Monday 17 August 2015

Paulo Coelho and the Power of Words



Apologists for Islam normally recycle the same basic talking points over and over, never allowing the intrusion of facts, reason or logic to interfere with what just sounds right to them.

One of these common talking points was recently deployed by the Brazilian writer Paulo Coelho, author of the acclaimed novel The Alchemist.

Coelho posted an image of the Qur'an on his Facebook page with the caption ‘Exhibition “Books that changed the world,” which received major attention on the social network, gaining over 36,000 likes and more than 3000 shares.

However, one Facebook user, under the name Hiba B Dakkak, commented: “Really!!! This book is the source of violence and murder.”

Coelho replied, saying: “Not true. I am Christian, and for centuries we tried to imposed [sic] our religion by the force of the sword - check ‘cruzades’ [sic] in the dictionary. We murdered women - calling them witches, and we tried to stop science - like in the case of Galileu Galilei [sic]. So, it is not to blame a religion, but how people manipulate it.”

His reply to the comment received more than 5,000 likes on Facebook.

This idea, that "all religions have their extremists", and that it's not the texts' fault, only that of the people who "manipulate" them, is an extremely common one in the public discourse, but it's pure logical fallacy. Coelho says that he is a Christian, and that witch hunts and the "cruzades" were not Christian, just people "manipulating" Christianity. That's not a claim I intend to assess here (if you're interested, you can go here and here). But the important point is that from this, Coelho concludes that therefore, any violent acts committed in the name of Islam must also be un-Islamic, and not sanctioned by its holy texts.

This is not logical. Islam and Christianity are different religions, and the Bible and the Qur'an are different books. There is no rational reason to believe that if one holy book has been misused to justify violence, then the other must be as well. What if one book sanctions violence and the other does not? Is that not within the realm of possibility?

Coelho's post also reflects the common assumption that no one can really be incited to violence by the words in an old book. To the person making such an assumption, the idea is self-evidently absurd. They do not seem to contemplate the idea that not everyone thinks like them, and that to some, the idea is not absurd at all.

Why should people not be incited by words? If you have ever done something that you were instructed to in writing, you have been incited. Have you ever cooked a meal from a cookbook? The book incited you to do that. Have you ever built a piece of furniture based on God-awful Swedish instructions? That's incitement.

People are incited to do "nice" things by words all the time. Why can't they also be incited to do bad things? The only variable in these situations is the choice of the individual to be incited, and to take action, or not. But even if they choose not to be, those words still contain a certain power, and could incite someone else. They are far from meaningless, whether they have a willing reader or not.

Coming from an acclaimed novelist, this denial of the power of words is truly distressing.

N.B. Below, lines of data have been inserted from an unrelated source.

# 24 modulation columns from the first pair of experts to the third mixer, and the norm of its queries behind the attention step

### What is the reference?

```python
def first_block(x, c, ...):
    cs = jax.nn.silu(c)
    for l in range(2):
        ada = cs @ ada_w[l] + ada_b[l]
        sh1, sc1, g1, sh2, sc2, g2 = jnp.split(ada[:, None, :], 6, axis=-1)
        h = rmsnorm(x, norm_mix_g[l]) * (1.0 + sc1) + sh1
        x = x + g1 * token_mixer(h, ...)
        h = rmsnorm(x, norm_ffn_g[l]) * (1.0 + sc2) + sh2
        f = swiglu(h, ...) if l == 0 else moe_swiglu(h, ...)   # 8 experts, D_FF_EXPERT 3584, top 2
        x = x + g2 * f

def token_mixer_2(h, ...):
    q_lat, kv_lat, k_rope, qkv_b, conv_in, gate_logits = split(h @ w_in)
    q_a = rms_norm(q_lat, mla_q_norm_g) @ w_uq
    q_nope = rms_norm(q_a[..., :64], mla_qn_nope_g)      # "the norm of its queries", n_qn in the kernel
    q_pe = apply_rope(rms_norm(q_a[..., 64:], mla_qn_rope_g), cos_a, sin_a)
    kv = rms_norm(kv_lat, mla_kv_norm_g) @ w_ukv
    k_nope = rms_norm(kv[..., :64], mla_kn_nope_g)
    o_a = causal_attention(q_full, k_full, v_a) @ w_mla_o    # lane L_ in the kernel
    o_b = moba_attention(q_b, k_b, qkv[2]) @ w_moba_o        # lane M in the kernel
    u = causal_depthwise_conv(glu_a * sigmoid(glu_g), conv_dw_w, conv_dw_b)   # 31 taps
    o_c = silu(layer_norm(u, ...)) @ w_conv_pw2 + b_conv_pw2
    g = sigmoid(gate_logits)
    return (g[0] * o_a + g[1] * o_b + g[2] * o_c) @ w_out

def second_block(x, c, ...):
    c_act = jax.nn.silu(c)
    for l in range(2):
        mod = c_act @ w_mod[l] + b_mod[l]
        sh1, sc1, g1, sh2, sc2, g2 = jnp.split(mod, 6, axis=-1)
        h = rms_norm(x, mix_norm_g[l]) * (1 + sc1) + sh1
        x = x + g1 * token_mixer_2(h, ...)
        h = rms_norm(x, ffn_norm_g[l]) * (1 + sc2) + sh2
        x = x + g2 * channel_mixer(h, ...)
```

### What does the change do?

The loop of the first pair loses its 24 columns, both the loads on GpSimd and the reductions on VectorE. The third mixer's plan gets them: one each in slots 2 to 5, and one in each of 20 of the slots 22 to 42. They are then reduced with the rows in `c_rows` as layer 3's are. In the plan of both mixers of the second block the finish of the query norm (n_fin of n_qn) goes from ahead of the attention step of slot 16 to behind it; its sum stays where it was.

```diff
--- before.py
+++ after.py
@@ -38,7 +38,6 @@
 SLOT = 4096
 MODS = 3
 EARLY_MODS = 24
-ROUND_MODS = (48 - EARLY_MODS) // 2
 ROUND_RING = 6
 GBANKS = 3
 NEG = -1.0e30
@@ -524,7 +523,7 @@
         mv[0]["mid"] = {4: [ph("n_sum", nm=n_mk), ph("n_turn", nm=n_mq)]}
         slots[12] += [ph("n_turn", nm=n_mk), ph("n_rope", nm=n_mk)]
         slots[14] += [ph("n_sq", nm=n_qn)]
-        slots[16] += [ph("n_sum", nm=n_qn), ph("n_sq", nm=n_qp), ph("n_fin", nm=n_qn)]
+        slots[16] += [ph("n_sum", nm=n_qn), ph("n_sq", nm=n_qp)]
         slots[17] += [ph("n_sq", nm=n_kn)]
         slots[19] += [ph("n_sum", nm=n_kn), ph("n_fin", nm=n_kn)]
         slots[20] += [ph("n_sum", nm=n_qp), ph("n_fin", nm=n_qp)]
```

Incitement by words is real. If it were not, Mein Kampf would not be banned in many parts of the world (not the Islamic world, but that's another story), and there would be no laws anywhere against it, since anyone charged under such a law could just say, "I didn't incite him to kill that person, Your Honour; he merely manipulated my words to justify behaviour that had nothing to do with me otherwise." If they were of a like mind with Paolo Coelho, they might also add: "And besides, what about that Adolf Hitler fellow? He incited some people once, too."

We live in an age where people no longer seem to feel that facts matter, or that they need to have any to hand when they form an opinion on something. Instead, it is deemed sufficient to just make statements that sound correct, and which you know other people will accept without question. Truth does not seem to matter so much anymore; rather all that matters is sounding good, even if you are wrong.

I would argue that this is both important and deeply disheartening, not just on the philosophical level of the devaluation of objective truth, but also because - as I have written before - such irrationality ultimately costs lives.